The storage system features a whole range of power electronics to improve the entire system’s cost and availability. In addition, the racks can be controlled individually, offering a modular approach for optimal system utilization. By separately managing the racks rather than the whole packs, Huawei says it can increase the charge and discharge capacity by around 15% compared to a solution that relies on a centralized battery management system. On top of that, it can manage the mismatch between packs much better and determine the state-of-charge at high granularity. And that improves the lifetime of the battery.
In an array of, let’s say, 100 MW, Huawei says there is an advantage of arranging inverters, substations, and storage containers in blocks of 8.8 MW each. “If you were to cluster it around blocks of 100 MW, for example, you would need a lot of low-voltage cabling,” says Subramanian. He continues to explain that even with Huawei’s bipolar DC transmission system, it is better to use medium-voltage cabling for long-distance transmission to save on transmission losses and cable costs. So instead of having one substation and all the inverters and storage in one place, Huawei says it is better to have 12 substations and inverters cluster in a field of 100 MW.

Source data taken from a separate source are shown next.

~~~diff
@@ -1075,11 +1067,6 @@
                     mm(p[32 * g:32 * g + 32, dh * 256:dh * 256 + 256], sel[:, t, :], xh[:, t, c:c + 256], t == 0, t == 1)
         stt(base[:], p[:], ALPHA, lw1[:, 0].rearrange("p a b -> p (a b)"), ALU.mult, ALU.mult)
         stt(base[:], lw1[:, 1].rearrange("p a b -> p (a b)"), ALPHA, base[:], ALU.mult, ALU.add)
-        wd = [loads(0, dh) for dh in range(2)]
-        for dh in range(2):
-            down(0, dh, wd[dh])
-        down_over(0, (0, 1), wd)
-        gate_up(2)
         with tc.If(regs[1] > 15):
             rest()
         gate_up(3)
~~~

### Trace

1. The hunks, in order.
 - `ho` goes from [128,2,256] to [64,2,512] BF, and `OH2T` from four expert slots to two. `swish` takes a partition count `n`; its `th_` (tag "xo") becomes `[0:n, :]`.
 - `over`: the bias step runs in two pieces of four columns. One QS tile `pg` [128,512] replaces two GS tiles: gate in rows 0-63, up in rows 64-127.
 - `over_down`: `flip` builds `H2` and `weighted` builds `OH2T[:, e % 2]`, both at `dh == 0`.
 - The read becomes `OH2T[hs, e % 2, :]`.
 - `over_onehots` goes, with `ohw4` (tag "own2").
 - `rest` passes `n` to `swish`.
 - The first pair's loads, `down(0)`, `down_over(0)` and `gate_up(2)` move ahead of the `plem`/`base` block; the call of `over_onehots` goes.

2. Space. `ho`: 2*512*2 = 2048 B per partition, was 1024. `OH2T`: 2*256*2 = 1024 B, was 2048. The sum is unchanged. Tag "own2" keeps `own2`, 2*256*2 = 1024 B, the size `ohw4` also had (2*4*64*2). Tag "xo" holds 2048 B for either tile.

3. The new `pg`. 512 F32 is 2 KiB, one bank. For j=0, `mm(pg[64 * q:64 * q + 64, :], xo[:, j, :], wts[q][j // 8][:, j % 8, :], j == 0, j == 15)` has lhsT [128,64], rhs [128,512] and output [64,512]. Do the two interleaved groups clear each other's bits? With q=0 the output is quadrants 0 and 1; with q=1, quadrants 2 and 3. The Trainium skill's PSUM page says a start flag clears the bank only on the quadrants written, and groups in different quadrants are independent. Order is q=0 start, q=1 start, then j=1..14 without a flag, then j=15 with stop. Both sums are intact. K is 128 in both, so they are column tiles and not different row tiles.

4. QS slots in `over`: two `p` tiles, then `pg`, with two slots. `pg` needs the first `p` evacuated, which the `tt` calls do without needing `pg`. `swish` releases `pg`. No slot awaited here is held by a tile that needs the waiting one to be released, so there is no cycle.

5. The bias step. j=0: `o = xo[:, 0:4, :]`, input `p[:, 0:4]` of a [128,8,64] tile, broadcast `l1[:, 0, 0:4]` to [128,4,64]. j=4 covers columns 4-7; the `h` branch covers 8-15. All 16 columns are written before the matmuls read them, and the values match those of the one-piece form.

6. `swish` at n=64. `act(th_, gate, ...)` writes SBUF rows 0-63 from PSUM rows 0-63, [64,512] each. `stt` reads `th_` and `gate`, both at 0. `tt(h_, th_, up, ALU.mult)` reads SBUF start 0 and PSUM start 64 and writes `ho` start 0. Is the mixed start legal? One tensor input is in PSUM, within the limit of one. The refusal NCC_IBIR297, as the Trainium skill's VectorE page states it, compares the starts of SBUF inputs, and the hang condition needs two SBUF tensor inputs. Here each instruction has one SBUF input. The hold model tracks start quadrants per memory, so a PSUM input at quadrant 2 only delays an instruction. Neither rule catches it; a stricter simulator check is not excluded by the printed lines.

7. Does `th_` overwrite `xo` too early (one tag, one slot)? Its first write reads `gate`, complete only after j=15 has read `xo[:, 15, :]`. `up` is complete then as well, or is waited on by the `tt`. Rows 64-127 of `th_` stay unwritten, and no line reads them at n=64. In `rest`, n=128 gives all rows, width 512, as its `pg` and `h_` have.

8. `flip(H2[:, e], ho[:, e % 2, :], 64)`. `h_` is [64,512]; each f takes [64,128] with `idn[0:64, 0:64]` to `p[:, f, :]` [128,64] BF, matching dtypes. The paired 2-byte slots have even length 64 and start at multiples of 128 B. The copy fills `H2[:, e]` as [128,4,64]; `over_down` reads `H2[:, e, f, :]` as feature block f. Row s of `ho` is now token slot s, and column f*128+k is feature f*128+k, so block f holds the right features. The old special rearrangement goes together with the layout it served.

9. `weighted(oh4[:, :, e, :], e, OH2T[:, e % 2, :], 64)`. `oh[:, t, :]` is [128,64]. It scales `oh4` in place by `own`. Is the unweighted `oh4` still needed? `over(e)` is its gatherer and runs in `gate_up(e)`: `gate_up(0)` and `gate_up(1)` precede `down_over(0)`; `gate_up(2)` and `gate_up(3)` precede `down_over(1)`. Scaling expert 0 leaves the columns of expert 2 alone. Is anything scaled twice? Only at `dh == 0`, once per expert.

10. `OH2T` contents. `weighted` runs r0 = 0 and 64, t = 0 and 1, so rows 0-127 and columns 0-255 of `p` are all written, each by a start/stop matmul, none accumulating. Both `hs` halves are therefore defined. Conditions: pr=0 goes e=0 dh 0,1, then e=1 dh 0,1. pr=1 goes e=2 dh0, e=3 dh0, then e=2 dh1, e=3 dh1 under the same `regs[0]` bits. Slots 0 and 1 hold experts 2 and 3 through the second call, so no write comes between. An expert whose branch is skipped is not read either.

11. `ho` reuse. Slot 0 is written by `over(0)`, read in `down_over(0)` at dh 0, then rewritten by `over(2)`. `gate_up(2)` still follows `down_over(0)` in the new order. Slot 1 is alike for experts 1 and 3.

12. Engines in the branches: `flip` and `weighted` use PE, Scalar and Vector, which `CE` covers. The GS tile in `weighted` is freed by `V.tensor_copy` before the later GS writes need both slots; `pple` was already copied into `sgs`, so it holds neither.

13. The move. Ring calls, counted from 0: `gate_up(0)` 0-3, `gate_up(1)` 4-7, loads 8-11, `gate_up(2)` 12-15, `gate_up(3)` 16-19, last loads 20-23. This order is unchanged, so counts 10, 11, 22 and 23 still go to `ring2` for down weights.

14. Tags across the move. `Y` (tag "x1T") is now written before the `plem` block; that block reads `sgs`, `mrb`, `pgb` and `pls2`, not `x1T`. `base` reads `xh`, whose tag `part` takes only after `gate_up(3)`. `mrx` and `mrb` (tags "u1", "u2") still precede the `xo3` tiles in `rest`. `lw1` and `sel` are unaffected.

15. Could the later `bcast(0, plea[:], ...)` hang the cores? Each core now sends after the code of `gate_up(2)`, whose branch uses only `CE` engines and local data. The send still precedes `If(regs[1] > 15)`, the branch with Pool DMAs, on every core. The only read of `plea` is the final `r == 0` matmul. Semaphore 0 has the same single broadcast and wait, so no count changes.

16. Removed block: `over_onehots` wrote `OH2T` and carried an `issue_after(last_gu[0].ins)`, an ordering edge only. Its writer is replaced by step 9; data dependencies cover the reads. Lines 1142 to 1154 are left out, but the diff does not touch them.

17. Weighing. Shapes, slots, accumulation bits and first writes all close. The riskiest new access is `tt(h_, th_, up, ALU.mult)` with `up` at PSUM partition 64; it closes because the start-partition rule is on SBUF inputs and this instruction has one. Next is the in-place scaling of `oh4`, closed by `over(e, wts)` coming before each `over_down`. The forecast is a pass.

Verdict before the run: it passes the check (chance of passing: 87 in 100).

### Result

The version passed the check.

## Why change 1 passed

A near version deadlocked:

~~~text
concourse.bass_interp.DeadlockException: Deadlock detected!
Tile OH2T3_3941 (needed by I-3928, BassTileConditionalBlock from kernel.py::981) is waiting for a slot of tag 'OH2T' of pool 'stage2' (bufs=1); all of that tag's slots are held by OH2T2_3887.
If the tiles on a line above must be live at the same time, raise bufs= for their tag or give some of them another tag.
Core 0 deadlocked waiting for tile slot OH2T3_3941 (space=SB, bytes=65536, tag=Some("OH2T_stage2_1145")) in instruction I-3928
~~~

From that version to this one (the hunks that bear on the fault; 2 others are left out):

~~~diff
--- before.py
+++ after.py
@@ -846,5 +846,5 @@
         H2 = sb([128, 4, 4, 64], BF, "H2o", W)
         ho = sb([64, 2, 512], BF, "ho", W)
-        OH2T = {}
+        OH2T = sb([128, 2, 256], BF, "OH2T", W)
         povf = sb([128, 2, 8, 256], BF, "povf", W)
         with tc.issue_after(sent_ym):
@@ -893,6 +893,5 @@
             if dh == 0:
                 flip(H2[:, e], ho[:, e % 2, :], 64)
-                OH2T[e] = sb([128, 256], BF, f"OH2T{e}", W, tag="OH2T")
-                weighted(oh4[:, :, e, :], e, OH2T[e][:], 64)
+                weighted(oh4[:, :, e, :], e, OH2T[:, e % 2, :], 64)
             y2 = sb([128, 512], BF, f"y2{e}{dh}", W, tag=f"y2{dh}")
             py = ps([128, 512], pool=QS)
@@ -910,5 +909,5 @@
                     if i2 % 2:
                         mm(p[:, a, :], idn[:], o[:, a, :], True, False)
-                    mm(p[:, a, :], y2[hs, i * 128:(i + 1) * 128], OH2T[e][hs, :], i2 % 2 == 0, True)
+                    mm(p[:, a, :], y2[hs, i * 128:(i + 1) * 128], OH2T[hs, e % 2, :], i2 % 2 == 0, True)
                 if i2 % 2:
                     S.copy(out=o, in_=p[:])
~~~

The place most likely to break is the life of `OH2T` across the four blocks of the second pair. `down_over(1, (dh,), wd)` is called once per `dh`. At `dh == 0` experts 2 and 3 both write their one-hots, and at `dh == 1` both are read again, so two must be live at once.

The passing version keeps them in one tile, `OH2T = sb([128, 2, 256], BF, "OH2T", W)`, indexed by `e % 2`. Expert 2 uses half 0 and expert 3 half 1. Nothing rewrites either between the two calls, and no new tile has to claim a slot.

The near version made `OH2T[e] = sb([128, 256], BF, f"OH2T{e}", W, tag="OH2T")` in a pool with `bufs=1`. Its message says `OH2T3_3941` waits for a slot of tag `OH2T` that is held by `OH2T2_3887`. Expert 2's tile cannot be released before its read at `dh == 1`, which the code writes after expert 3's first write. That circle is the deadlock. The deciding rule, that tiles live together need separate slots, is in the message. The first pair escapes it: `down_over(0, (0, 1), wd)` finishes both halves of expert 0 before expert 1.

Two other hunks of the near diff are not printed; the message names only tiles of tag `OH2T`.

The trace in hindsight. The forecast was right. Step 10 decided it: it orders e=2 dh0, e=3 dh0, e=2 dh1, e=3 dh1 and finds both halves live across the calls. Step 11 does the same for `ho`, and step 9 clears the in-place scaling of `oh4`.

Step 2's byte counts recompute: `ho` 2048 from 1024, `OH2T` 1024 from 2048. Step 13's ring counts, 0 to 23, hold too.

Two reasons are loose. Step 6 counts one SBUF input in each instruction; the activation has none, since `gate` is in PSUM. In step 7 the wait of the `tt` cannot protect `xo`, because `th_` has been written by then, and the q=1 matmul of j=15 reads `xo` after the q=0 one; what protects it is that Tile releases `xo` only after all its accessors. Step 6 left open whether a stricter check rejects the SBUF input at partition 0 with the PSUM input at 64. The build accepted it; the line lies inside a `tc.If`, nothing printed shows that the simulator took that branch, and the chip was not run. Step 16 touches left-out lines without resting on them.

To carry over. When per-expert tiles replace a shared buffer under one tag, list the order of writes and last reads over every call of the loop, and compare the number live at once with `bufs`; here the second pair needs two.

Another highlight of the new solution is the ability to supply virtual inertia. Inertia in an electric system is a power system’s ability to compensate for sudden voltage drops and subsequent frequency deviations. If the load in a network is not perfectly aligned with the supply, the system’s voltage drops, decreasing the frequency. When the rate of change of a frequency deviation becomes too large – less than half a Hertz is enough – the network’s security system is triggered, and whole parts of a power grid will be islanded, causing widespread power outages. In a traditional power system, the large rotors inside thermal generators can compensate for the effect to some degree as the large rotor is subject to physical inertia and won’t change its rotational speed very suddenly.

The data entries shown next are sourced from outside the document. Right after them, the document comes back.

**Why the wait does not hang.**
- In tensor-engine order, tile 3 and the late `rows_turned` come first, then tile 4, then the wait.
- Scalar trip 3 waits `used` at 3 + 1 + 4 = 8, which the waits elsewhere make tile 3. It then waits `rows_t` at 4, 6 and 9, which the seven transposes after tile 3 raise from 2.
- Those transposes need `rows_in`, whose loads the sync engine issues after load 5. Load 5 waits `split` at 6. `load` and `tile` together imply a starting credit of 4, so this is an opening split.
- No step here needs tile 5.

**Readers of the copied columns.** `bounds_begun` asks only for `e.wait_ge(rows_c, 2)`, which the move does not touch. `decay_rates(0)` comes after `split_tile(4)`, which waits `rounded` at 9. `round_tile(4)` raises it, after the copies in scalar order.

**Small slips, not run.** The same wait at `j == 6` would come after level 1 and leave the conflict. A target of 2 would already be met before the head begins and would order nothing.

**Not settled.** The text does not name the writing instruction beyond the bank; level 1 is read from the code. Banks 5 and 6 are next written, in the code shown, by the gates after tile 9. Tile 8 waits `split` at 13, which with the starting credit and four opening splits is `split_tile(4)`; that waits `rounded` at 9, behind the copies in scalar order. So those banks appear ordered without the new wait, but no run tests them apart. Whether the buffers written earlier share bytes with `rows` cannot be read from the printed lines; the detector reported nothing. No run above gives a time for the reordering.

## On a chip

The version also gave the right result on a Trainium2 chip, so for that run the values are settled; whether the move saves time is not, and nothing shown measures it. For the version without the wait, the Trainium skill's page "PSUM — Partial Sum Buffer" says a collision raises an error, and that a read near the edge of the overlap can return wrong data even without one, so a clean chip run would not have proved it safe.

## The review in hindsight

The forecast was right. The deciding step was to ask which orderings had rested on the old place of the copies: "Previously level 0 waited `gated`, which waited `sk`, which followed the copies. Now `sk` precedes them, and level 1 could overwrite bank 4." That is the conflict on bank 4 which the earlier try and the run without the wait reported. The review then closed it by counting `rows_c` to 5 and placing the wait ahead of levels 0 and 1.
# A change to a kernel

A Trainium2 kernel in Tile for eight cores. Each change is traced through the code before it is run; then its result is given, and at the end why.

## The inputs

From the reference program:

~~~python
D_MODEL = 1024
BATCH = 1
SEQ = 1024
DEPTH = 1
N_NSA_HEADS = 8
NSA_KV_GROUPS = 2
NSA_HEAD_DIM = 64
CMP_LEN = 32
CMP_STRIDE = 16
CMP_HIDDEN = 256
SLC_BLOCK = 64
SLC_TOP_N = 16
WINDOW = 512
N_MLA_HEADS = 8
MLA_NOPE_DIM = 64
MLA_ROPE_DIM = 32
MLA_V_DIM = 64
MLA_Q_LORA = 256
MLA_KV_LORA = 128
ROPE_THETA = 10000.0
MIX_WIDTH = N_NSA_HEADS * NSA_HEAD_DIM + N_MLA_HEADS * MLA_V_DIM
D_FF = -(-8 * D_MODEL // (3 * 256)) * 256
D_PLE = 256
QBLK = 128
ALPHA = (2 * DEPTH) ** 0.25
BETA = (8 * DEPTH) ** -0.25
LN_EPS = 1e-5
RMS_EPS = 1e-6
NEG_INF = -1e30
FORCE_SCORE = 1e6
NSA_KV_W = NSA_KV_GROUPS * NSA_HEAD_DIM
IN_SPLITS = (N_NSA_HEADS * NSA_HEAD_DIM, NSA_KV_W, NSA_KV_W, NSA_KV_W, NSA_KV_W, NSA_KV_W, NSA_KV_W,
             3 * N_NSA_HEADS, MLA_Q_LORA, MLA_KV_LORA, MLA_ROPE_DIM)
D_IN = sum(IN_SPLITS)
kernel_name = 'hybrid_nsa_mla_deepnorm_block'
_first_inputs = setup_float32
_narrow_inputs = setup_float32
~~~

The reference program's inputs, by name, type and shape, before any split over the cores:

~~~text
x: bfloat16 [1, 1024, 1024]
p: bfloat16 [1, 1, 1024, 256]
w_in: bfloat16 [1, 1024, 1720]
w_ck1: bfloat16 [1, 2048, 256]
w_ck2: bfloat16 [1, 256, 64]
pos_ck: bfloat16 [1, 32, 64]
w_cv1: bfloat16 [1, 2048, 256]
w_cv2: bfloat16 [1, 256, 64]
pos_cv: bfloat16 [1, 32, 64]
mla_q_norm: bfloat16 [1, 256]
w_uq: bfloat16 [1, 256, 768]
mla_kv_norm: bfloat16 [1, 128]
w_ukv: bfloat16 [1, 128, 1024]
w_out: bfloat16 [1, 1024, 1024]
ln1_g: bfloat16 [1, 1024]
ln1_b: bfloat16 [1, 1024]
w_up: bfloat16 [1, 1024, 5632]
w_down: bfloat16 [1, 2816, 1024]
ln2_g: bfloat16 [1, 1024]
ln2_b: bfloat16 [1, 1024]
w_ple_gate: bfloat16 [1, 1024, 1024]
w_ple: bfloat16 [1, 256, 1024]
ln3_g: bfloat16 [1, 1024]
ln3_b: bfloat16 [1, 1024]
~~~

When a power system features more than 30% of power electronics interfaced generation methods, there could be a risk of too little inertia being left in the grid to compensate for very sudden load changes. Therefore, in preparation for assuming the position as the mainstream power source, Huawei gave its inverters the ability to supply virtual inertia.
Though real inertia comes instantaneously, it is good enough to supply the voltage, and hence frequency, injection within one second. “Already we see a market for this grid stability application in Ireland, and the United Kingdom, but also in Finland and the Nordics, and in Australia,” says Subramanian. He believes these abilities could become mandatory requirements in other markets in the near future.